Look in the material below for the line holding "9. ys[0] opens". Set it down exactly, with each later line up to and including the line holding "free for out0.".

• Entries provided:
*-*-*
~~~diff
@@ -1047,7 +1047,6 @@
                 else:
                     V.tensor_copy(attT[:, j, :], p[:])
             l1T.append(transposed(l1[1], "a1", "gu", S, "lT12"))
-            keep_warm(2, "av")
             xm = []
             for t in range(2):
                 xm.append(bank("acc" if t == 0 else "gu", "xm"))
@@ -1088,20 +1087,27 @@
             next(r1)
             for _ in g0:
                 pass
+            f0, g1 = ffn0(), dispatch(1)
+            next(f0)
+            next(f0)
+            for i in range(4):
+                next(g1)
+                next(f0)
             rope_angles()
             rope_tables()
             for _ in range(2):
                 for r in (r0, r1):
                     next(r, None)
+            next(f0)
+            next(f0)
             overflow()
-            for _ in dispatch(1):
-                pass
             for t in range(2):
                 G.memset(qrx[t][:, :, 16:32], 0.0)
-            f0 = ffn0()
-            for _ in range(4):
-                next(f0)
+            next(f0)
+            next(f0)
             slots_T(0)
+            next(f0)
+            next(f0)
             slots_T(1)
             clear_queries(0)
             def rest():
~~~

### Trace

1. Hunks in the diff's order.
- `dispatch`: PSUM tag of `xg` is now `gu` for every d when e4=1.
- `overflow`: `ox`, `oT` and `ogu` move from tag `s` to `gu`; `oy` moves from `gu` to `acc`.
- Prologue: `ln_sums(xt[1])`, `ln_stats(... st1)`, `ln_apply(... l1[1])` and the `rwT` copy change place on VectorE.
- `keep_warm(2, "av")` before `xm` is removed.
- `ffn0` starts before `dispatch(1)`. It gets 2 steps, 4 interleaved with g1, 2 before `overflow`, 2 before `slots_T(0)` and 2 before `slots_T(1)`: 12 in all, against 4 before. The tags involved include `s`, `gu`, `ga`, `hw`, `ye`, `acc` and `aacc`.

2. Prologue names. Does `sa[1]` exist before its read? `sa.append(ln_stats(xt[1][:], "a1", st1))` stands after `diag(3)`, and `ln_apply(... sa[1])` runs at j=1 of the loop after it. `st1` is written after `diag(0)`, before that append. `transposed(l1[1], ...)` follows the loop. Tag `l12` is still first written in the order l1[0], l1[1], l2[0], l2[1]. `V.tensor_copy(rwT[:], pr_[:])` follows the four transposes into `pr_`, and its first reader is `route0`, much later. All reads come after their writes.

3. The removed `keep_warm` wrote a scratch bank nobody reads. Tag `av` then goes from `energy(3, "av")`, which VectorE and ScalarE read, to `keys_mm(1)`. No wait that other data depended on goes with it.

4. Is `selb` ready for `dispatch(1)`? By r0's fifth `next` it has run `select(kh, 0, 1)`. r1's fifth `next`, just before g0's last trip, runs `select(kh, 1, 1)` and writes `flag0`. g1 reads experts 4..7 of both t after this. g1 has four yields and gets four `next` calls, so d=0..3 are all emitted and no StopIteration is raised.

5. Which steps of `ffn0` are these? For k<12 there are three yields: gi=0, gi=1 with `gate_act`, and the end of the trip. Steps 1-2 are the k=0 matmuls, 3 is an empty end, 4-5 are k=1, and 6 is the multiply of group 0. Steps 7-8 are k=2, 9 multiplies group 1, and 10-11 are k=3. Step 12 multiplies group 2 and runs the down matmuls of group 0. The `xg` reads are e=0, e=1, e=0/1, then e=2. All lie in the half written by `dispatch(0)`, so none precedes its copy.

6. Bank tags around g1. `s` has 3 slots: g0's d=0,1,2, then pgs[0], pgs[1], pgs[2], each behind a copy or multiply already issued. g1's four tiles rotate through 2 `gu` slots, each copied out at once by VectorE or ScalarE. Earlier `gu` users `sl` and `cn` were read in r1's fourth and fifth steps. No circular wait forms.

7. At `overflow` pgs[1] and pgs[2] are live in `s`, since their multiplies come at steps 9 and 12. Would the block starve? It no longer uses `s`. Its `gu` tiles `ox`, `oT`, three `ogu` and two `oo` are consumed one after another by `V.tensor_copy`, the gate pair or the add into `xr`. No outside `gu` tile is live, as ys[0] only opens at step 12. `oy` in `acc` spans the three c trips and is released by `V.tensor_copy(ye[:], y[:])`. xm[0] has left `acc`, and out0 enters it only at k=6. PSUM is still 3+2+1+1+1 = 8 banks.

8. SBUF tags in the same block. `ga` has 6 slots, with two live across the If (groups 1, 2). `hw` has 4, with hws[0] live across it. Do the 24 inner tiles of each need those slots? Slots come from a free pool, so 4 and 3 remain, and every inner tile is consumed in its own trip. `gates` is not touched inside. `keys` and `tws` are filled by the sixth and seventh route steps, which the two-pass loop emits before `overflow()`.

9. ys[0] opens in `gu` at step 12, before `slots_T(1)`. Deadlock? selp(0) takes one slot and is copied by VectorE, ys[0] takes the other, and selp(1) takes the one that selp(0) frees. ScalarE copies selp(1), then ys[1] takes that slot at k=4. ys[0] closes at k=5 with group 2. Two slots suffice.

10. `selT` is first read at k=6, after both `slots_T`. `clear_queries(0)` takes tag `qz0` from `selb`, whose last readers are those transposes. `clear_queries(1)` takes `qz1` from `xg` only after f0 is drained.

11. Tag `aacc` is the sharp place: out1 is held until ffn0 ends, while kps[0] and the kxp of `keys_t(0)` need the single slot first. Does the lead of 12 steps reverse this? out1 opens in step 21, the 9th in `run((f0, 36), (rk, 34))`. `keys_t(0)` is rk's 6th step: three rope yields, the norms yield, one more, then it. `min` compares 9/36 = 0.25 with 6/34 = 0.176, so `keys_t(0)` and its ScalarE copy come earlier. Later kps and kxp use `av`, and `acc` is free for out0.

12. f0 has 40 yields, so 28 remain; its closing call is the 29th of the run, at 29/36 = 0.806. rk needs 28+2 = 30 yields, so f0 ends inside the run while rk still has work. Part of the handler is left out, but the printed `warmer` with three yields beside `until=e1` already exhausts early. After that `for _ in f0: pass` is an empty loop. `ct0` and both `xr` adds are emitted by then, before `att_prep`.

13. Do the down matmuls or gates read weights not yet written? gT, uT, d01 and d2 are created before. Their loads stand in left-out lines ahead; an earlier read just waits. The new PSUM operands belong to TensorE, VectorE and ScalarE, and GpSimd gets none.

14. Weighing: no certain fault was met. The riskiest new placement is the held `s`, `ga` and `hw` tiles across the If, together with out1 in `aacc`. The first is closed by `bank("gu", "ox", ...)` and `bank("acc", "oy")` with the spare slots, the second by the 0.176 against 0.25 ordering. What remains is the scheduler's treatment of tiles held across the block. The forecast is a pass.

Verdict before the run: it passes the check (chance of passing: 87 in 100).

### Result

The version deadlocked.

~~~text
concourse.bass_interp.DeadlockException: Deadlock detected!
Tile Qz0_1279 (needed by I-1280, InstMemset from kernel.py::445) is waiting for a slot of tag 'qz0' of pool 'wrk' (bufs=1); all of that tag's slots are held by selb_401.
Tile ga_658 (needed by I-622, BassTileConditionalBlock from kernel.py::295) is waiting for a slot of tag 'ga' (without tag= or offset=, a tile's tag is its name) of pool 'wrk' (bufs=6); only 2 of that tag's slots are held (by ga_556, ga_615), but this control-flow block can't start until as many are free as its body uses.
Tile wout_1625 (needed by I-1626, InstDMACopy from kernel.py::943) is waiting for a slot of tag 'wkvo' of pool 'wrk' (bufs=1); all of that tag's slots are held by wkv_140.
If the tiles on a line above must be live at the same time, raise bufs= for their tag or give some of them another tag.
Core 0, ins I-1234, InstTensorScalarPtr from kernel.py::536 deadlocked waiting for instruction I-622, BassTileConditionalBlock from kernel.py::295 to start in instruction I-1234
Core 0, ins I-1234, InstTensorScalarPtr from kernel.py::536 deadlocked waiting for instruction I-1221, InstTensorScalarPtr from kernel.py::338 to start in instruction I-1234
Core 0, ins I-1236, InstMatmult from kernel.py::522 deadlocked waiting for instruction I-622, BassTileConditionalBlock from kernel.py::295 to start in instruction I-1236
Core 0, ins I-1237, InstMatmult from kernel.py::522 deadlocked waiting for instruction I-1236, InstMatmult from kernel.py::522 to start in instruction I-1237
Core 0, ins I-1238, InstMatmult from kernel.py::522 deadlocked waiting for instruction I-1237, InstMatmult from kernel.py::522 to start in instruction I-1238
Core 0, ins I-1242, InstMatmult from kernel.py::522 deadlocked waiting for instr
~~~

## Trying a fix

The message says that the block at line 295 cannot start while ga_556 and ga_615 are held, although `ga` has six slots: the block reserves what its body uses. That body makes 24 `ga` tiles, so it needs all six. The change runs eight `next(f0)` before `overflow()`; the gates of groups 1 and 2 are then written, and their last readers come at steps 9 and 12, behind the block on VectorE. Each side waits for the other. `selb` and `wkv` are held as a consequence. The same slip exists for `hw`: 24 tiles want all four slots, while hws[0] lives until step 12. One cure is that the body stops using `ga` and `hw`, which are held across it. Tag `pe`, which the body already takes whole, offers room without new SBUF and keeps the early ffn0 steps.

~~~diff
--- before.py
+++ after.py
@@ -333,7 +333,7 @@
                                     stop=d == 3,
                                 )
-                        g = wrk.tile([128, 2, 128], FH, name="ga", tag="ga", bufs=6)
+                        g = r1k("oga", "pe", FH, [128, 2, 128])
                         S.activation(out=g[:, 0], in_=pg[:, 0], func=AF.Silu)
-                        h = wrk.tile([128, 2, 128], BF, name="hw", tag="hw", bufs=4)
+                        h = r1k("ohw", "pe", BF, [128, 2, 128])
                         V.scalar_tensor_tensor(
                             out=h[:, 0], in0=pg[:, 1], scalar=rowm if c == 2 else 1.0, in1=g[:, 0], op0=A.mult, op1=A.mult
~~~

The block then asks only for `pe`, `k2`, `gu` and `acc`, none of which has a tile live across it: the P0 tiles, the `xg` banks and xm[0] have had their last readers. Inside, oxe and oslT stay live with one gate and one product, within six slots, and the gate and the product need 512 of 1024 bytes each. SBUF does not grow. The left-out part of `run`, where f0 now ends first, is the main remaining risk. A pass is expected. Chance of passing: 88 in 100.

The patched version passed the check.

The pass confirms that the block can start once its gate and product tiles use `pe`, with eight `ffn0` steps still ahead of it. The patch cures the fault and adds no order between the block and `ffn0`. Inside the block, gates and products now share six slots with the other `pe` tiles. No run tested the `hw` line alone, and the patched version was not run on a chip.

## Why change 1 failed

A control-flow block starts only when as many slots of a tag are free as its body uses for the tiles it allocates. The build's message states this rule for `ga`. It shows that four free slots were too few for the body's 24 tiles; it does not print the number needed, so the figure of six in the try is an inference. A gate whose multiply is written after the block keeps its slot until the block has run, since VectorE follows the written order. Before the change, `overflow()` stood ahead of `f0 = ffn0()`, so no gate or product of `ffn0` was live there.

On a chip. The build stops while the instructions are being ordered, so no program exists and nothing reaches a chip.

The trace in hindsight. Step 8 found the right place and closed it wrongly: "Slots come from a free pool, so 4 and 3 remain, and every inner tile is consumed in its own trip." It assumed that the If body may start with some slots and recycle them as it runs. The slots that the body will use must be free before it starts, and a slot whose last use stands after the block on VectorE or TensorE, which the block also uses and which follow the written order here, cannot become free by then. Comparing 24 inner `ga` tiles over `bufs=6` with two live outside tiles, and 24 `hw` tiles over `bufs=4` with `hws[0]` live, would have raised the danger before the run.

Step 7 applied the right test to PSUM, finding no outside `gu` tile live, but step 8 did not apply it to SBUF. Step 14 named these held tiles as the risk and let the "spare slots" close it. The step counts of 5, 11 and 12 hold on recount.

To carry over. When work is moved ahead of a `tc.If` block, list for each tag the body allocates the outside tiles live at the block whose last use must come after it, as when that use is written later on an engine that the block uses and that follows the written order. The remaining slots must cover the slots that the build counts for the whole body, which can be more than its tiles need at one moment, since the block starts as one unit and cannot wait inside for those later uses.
*-*-*
• Output below:
9. ys[0] opens in `gu` at step 12, before `slots_T(1)`. Deadlock? selp(0) takes one slot and is copied by VectorE, ys[0] takes the other, and selp(1) takes the one that selp(0) frees. ScalarE copies selp(1), then ys[1] takes that slot at k=4. ys[0] closes at k=5 with group 2. Two slots suffice.

10. `selT` is first read at k=6, after both `slots_T`. `clear_queries(0)` takes tag `qz0` from `selb`, whose last readers are those transposes. `clear_queries(1)` takes `qz1` from `xg` only after f0 is drained.

11. Tag `aacc` is the sharp place: out1 is held until ffn0 ends, while kps[0] and the kxp of `keys_t(0)` need the single slot first. Does the lead of 12 steps reverse this? out1 opens in step 21, the 9th in `run((f0, 36), (rk, 34))`. `keys_t(0)` is rk's 6th step: three rope yields, the norms yield, one more, then it. `min` compares 9/36 = 0.25 with 6/34 = 0.176, so `keys_t(0)` and its ScalarE copy come earlier. Later kps and kxp use `av`, and `acc` is free for out0.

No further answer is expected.